Telstra has participated in the Series A funding round of Californian drone software startup Cape through its investment arm, Telstra Ventures, joining Google’s Gradient Ventures, Mitsui & Co and NEA in the round.
Founded in 2014, Cape has developed software aimed at making drones both safer and easier to use, with its drone telepresence and data management system allowing users to fly a drone and capture footage from unlimited distances without needing to touch any hardware.
The startup stated that its software has been used to power over 100,000 flights across the US, Canada, New Zealand, the Middle East, and Australia, with organisations working in the fields of public safety, asset inspection, and agriculture particularly interested in Cape’s technology.
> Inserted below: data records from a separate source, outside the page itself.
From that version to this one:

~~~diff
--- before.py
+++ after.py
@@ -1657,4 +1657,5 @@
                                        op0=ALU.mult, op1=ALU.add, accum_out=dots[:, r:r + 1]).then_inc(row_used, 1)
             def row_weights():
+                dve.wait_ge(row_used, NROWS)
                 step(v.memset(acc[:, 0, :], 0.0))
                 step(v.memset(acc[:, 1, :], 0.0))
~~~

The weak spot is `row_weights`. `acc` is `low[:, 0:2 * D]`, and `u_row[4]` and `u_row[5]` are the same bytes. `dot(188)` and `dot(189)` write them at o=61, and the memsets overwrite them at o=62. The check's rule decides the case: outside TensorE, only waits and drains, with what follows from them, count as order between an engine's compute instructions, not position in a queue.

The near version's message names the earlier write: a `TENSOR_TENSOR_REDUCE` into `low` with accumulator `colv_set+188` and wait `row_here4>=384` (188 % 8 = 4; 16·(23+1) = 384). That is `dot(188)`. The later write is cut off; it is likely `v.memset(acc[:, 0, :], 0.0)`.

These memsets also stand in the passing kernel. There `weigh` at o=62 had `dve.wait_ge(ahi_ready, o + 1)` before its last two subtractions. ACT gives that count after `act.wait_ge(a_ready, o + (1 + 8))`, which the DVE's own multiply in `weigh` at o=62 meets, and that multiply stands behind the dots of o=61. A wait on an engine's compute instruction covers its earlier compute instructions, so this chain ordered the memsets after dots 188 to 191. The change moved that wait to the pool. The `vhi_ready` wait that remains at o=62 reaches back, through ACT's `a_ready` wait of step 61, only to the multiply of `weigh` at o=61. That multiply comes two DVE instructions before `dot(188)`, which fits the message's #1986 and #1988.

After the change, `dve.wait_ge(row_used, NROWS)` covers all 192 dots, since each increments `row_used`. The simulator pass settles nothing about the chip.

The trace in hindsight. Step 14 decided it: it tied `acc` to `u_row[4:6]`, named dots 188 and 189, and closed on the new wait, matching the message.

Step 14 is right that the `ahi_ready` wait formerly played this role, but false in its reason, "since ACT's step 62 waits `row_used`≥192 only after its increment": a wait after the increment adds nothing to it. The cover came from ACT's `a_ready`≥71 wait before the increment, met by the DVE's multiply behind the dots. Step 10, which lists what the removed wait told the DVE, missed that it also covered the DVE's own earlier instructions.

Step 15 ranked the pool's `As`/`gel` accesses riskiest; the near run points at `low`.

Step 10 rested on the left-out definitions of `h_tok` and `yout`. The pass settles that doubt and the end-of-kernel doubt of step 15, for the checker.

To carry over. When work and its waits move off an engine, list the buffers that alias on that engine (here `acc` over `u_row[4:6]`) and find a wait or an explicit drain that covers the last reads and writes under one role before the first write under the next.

As it looks to push this growth, Cape stated that its investors were chosen for their strategic value, with the funding to be put towards expanding the startup’s research and development and developing its go-to-market teams.
Having identified Australia as a country that “would benefit from the use of drones across a number of industrial and government verticals”, the startup stated that Telstra “is clearly key to the development of the market in Australia and will also contribute to the broader market development via its strategic role throughout the region”.
Chris Rittler, appointed CEO of Cape with the closing of the Series A round, said, “Market adoption is happening because enterprise customers can use Cape software today. We are excited to bring Cape to Australia so that Telstra customers can benefit from these advancements.”
Matthew Koertge, managing director of Telstra Ventures, added, “Cape’s drone remote control and AI platform is an important emerging technology with diverse applications and benefits across industries.
“We are excited to support Cape as it innovates and delivers compelling value to its customers, enabling them to maximize the benefits of drones in a unique and powerful way.”
As well as selling drones to customers, Telstra itself has been using drones to conduct inspections.
The company announced in October that it would be using drones in Tasmania to “better assess the suitability of new sites for infrastructure, improve safety for local employees, and improve repair times in the event of extreme weather or natural disasters”.
Telstra explained that previously technicians would have to climb towers or bring in cherry pickers to assess a situation, a particularly lengthy process in regional areas where land may be uneven or muddy and extra care must be taken.
The decision to put the drones to work in Tasmania came after the telco conducted a trial across Queensland and New South Wales.